Stocks slipped on Wall Street Monday ahead of some key reports this week on the United States job market that might provide more insight into the Federal Reserve’s thinking about interest rates.
U.S. Treasury yields were higher, putting some pressure on stocks. The yield on the 10-year Treasury, which influences mortgage rates, rose to 4.29 per cent from 4.21 per cent.
Technology companies were among the biggest weights on the market. Microsoft fell 2.6 per cent and Apple fell 1.8 per cent.
Spotify surged seven per cent after announcing its third round of layoffs this year.
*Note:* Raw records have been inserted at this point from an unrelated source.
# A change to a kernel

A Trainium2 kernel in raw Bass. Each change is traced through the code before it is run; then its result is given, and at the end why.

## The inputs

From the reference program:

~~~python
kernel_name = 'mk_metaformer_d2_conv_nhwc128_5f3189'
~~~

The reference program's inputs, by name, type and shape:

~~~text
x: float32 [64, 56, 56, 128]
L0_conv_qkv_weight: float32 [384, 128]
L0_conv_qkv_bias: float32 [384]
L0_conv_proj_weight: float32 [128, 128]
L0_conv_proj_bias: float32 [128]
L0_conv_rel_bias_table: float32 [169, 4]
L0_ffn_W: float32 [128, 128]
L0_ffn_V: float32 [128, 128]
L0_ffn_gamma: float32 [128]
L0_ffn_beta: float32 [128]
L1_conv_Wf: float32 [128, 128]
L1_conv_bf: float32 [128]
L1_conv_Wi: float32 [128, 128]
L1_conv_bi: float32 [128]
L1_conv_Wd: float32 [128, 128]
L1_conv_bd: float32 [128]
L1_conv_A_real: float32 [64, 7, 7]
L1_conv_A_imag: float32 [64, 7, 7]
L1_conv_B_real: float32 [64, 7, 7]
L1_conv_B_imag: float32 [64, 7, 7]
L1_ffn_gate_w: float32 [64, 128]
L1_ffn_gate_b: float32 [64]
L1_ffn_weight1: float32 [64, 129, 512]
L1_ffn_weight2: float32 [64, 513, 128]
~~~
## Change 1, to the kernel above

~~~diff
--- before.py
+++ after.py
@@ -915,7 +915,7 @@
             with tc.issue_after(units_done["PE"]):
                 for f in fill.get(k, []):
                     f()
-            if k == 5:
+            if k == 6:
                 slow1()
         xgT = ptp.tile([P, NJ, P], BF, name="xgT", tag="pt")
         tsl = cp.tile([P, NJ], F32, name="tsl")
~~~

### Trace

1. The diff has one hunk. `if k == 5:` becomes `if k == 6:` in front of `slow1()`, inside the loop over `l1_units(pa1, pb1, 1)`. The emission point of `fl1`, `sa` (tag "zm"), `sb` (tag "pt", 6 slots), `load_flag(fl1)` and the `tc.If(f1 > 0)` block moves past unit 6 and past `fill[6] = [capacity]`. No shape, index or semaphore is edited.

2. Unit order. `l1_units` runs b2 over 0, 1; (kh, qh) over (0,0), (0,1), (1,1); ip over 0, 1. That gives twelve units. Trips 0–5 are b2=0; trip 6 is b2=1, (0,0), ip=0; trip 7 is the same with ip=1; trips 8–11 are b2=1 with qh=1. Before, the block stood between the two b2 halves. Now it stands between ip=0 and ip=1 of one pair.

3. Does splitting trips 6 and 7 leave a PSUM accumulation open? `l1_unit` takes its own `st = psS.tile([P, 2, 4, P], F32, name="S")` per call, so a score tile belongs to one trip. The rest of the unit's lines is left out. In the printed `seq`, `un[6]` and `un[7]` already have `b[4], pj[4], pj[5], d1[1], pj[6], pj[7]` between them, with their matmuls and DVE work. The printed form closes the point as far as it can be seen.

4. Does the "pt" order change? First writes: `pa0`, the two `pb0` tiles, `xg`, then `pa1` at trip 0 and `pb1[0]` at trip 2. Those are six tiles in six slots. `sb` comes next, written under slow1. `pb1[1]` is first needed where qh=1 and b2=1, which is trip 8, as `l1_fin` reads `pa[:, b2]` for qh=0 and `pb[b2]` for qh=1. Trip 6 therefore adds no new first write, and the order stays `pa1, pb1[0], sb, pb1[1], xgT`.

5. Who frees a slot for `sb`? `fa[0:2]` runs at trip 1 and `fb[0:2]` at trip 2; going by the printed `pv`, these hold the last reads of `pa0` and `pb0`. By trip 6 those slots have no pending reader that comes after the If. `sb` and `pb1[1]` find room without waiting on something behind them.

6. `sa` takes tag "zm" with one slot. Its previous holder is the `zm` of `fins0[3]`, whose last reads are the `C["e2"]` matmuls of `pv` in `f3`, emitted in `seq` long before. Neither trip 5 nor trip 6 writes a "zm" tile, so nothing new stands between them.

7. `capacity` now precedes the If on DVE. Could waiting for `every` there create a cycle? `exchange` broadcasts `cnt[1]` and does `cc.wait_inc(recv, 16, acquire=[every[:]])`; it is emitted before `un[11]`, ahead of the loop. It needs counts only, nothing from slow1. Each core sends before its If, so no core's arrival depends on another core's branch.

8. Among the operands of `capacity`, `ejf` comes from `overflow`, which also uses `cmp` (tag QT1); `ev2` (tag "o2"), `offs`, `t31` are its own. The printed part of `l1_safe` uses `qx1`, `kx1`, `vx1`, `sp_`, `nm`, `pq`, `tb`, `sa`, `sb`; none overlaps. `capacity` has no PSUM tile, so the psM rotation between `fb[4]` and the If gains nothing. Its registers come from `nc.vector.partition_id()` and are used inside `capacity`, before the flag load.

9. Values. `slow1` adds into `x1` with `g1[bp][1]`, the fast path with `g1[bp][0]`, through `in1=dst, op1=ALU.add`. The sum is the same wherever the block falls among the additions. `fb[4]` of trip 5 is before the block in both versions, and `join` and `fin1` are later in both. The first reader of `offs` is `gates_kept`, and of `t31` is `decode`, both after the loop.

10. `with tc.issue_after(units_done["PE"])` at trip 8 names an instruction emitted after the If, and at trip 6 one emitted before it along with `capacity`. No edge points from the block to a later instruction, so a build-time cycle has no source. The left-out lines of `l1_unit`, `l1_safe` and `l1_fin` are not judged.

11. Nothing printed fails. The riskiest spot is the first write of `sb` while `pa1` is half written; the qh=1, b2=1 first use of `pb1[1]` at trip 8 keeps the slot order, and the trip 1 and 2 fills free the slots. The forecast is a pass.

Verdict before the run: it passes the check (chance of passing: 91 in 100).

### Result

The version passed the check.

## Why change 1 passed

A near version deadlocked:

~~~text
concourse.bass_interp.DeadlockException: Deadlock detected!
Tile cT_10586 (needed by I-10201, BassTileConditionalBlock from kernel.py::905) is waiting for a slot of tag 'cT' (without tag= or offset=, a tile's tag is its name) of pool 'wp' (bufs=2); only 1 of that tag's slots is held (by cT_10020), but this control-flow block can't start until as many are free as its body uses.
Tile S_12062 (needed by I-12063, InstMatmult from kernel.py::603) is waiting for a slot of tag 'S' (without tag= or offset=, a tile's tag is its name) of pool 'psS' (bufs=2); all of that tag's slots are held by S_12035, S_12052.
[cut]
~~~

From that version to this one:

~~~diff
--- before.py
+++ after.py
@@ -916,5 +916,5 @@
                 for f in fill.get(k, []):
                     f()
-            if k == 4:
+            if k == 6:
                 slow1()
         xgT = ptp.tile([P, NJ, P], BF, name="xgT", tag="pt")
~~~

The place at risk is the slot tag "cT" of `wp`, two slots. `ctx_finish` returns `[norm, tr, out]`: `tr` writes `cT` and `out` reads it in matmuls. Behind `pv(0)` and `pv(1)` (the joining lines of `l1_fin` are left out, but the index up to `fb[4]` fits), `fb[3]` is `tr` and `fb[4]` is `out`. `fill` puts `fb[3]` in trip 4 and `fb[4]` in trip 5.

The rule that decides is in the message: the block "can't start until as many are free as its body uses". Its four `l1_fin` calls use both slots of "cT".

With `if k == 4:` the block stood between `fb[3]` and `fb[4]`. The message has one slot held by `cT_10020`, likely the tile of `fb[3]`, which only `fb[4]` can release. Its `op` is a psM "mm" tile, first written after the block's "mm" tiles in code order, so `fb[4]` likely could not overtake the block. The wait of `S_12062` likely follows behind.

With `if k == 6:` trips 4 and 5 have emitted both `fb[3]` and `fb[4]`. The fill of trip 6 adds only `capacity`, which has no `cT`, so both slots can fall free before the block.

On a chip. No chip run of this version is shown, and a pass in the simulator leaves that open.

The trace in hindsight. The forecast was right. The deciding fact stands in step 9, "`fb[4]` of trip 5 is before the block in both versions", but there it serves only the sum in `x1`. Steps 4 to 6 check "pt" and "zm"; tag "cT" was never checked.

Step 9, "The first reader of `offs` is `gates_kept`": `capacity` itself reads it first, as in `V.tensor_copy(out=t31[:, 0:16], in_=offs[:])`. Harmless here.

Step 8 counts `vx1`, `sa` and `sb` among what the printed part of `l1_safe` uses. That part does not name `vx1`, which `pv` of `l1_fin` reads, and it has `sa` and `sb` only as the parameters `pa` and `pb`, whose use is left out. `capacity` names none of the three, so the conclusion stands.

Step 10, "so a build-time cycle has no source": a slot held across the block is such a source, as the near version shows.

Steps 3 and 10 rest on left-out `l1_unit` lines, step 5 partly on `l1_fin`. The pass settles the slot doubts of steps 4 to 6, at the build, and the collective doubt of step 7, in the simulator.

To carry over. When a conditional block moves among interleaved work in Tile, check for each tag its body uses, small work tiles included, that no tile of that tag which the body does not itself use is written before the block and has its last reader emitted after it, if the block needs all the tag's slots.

Uber gained 5.6 per cent after the ride-hailing service was named to join the S&P 500 index.
On Wall Street, the S&P 500 was off 0.54 per cent at 5,470.72. The index is coming off its best month in more than a year, and reached its highest level in more than a year on Friday.
The Dow Jones Industrial Average fell or 0.23 per cent, to 36,167.43 while the Nasdaq composite fell 0.88 per cent to 14,179.17.
In Toronto, the S&P/TSX composite index was down 0.17 per cent at 20,417.33 on losses in energy and base metal stocks.
DesRosiers Automotive Consultants Inc. says new car sales in November soared 20.7 per cent compared with last year, as vehicle supply improves.
Andrew King, managing partner at DesRosiers, says November saw the largest percentage gain in sales so far this year.
The data shows car sales continued to defy affordability woes and high borrowing costs, with November marking the thirteenth straight month of year-over-year gains.
King says improving vehicle availability and strong pent-up demand from the pandemic are continuing to fuel sales.
However, he adds the monthly total for car sales was still below the pre-pandemic November market.